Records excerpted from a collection
┄┄┄┄┄┄

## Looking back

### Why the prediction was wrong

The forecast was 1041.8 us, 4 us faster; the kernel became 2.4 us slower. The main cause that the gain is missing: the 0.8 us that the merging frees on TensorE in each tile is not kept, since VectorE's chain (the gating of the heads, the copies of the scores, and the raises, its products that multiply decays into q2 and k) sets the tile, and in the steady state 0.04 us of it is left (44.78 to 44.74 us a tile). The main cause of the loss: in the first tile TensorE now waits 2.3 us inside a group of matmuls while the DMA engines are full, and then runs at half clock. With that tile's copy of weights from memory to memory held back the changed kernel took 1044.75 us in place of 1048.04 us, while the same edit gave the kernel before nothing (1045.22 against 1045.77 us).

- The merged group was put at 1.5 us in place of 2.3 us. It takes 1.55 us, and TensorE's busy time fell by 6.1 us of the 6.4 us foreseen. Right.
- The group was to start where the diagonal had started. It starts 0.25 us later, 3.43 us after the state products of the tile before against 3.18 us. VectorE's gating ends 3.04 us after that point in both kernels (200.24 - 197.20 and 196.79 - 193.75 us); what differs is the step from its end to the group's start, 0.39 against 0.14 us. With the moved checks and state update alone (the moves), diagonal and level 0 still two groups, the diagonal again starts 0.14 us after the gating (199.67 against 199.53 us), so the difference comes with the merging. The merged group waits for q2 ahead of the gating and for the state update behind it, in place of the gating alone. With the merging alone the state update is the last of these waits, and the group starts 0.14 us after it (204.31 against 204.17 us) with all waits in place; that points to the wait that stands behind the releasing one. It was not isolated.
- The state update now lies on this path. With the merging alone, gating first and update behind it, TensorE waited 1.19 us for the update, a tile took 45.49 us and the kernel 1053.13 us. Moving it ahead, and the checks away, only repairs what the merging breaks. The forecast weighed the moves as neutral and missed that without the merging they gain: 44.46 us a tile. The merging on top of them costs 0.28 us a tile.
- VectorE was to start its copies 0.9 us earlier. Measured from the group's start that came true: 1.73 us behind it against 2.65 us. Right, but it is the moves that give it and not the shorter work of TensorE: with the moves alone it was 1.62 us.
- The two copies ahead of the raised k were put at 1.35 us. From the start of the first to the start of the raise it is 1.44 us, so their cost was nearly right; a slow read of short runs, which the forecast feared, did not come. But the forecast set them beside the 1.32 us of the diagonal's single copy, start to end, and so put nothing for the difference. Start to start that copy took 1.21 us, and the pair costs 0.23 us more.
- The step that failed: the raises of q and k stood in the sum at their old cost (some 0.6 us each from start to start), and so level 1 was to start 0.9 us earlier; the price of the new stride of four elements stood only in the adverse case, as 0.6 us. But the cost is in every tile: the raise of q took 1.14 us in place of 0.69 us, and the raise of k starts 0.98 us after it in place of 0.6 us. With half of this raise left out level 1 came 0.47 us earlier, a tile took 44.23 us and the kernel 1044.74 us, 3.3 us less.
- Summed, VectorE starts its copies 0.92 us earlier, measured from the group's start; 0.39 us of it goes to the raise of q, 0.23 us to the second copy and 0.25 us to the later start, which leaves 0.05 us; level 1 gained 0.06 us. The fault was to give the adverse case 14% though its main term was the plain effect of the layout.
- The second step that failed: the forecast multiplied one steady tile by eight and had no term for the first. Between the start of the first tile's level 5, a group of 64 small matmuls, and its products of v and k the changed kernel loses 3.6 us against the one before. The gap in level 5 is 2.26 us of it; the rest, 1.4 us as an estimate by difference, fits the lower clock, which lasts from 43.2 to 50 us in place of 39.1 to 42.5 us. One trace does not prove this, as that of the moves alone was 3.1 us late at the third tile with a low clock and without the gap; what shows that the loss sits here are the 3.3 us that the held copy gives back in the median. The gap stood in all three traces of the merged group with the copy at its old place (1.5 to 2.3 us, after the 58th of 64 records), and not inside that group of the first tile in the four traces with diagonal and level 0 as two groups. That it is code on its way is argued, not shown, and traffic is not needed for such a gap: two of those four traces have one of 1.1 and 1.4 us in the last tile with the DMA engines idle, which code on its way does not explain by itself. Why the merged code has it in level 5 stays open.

┄┄┄┄┄┄

→ **What you will do**:
In the data above, start at the line that has "The forecast was", stop after the line that has "- The merged", and print every line in between exactly as it stands.

→ **Exercise result**:
The forecast was 1041.8 us, 4 us faster; the kernel became 2.4 us slower. The main cause that the gain is missing: the 0.8 us that the merging frees on TensorE in each tile is not kept, since VectorE's chain (the gating of the heads, the copies of the scores, and the raises, its products that multiply decays into q2 and k) sets the tile, and in the steady state 0.04 us of it is left (44.78 to 44.74 us a tile). The main cause of the loss: in the first tile TensorE now waits 2.3 us inside a group of matmuls while the DMA engines are full, and then runs at half clock. With that tile's copy of weights from memory to memory held back the changed kernel took 1044.75 us in place of 1048.04 us, while the same edit gave the kernel before nothing (1045.22 against 1045.77 us).

- The merged group was put at 1.5 us in place of 2.3 us. It takes 1.55 us, and TensorE's busy time fell by 6.1 us of the 6.4 us foreseen. Right.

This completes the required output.